Your answer should be the lines of the data below that contain "residual".

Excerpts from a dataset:
[Start of Attachment]
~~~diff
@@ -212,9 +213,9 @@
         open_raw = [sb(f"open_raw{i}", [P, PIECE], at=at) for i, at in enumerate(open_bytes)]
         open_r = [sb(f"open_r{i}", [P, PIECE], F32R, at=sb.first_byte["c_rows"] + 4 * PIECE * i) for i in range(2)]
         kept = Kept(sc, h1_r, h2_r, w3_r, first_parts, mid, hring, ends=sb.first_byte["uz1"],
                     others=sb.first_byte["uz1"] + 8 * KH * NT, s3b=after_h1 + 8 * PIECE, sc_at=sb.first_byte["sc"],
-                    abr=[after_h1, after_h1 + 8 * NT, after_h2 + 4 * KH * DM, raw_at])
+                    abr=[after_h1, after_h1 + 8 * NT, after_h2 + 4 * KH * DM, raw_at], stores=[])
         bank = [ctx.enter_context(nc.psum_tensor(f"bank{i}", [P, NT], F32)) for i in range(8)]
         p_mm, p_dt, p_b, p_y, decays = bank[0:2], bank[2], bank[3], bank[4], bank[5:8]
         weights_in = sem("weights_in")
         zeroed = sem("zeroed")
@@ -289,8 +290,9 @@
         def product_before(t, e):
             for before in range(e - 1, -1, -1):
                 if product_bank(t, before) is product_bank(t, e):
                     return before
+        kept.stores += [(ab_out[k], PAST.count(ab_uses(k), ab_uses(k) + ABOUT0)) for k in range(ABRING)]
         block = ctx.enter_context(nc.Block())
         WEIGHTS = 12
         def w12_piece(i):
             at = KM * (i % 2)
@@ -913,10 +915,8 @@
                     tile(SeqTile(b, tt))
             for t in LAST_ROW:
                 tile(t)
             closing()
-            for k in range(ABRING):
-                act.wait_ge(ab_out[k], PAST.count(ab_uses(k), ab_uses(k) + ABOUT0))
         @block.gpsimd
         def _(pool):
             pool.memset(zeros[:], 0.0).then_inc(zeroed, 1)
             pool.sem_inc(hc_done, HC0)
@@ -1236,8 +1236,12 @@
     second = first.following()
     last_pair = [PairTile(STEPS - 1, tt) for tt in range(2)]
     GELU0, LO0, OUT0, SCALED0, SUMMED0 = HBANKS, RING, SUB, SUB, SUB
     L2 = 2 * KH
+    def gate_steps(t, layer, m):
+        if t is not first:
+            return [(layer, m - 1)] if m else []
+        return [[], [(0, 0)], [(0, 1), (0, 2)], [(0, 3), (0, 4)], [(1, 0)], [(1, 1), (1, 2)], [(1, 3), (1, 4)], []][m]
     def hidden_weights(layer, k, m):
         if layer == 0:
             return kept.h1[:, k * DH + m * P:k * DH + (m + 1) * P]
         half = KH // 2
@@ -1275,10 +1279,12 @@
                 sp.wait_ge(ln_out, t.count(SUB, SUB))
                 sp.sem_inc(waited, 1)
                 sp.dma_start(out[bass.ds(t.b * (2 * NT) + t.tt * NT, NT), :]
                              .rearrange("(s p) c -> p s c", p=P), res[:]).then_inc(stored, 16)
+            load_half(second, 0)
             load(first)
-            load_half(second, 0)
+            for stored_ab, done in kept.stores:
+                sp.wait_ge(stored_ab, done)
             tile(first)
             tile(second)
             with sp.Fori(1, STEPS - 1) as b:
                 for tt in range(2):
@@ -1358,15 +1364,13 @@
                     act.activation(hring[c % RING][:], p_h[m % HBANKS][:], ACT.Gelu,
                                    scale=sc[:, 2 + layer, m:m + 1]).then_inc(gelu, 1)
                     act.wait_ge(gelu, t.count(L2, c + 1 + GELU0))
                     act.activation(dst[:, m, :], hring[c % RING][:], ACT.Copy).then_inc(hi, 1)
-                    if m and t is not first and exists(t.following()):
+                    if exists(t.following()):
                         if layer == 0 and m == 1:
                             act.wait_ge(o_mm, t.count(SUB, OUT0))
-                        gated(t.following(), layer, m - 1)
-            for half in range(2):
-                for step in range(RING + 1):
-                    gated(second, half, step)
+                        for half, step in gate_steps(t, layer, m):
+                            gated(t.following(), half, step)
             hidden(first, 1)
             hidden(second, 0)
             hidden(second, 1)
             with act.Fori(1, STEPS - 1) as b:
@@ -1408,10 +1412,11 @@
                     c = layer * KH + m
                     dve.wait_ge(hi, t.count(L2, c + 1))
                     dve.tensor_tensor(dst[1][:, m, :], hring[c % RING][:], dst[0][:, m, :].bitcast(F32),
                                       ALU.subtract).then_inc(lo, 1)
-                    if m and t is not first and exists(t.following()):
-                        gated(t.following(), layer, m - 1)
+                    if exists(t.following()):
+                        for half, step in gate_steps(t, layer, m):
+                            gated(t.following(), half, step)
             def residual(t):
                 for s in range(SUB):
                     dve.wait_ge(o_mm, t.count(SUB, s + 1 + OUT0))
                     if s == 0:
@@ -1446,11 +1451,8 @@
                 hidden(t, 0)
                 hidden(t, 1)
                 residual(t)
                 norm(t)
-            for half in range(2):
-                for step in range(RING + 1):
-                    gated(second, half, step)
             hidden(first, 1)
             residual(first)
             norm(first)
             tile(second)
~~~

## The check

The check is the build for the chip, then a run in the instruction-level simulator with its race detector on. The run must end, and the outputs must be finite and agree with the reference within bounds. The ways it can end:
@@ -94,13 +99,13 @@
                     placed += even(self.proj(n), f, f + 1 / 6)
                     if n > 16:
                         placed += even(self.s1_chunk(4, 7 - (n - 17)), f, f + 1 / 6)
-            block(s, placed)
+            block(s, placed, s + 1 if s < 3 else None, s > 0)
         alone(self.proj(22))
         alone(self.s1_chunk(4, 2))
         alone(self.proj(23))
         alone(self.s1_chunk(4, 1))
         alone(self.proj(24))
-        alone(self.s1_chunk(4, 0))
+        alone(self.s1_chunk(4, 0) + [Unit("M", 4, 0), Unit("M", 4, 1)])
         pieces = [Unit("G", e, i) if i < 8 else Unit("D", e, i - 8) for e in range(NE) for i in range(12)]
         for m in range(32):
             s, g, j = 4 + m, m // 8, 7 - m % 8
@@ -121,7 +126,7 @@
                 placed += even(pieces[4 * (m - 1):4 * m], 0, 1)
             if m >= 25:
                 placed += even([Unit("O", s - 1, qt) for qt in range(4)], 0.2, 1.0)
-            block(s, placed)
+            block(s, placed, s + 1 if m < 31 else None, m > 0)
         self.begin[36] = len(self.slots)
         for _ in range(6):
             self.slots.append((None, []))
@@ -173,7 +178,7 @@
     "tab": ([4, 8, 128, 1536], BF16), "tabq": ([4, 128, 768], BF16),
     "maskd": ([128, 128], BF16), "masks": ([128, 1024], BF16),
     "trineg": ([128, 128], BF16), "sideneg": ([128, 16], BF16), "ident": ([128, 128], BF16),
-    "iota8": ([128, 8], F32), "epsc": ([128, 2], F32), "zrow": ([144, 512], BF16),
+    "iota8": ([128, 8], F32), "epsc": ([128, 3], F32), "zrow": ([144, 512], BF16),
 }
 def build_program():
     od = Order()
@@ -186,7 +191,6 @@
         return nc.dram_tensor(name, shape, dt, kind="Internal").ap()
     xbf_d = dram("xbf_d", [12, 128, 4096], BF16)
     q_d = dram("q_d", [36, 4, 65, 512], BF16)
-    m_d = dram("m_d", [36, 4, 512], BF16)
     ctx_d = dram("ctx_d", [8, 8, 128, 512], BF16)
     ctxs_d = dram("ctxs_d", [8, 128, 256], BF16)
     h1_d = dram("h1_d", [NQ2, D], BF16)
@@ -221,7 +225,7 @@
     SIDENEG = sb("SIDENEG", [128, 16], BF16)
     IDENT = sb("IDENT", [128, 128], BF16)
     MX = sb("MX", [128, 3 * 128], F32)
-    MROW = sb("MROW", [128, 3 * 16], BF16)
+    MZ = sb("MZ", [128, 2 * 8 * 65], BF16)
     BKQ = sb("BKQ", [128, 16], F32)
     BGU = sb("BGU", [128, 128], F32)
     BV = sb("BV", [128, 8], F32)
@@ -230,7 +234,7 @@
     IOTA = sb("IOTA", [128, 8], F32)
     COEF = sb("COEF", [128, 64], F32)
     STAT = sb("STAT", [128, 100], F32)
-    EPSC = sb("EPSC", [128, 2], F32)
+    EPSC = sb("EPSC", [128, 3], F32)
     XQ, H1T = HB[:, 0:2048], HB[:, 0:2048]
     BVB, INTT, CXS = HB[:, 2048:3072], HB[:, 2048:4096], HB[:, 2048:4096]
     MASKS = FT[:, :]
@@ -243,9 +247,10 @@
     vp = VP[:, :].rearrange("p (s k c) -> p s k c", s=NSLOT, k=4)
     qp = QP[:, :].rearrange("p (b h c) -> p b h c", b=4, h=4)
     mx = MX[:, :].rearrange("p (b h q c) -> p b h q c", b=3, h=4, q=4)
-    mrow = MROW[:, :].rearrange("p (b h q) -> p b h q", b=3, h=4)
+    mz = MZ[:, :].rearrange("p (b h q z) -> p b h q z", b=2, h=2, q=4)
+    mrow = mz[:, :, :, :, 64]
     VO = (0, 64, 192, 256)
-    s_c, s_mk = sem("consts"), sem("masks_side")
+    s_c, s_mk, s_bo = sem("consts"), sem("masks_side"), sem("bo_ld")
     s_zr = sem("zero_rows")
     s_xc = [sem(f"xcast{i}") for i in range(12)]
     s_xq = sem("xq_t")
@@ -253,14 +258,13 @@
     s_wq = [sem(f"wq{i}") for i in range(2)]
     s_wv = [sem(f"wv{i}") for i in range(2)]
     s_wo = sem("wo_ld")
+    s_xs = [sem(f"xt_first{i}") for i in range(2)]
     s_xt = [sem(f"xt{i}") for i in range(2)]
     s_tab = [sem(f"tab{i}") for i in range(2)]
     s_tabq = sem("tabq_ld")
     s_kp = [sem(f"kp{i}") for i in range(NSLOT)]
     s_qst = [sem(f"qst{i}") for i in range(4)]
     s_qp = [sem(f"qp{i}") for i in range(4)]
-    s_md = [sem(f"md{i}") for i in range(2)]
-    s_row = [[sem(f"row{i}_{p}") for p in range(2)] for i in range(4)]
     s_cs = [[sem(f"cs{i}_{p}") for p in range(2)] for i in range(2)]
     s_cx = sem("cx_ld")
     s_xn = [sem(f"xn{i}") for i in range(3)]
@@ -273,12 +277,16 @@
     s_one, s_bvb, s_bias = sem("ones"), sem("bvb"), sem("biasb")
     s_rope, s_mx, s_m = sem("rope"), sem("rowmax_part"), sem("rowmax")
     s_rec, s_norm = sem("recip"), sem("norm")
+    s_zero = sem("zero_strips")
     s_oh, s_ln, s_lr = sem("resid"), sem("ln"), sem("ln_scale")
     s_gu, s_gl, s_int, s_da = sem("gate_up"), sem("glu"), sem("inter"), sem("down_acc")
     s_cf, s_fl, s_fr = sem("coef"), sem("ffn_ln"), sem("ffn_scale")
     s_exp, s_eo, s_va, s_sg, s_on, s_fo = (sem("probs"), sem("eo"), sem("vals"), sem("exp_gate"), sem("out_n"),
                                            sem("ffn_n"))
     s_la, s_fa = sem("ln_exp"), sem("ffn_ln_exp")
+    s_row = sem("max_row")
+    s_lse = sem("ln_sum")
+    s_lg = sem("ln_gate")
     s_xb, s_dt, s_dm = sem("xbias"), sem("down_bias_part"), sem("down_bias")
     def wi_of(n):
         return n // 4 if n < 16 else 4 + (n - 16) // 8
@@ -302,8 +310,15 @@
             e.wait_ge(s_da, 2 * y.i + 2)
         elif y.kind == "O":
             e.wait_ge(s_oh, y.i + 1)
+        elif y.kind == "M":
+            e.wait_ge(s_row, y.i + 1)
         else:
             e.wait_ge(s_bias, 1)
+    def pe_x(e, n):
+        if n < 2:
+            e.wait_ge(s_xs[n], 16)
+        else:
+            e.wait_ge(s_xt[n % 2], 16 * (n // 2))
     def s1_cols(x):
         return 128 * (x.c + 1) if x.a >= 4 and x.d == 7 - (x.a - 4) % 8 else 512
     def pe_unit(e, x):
[End of Attachment]
TASK ANSWER:
             def residual(t):
                 residual(t)
             residual(first)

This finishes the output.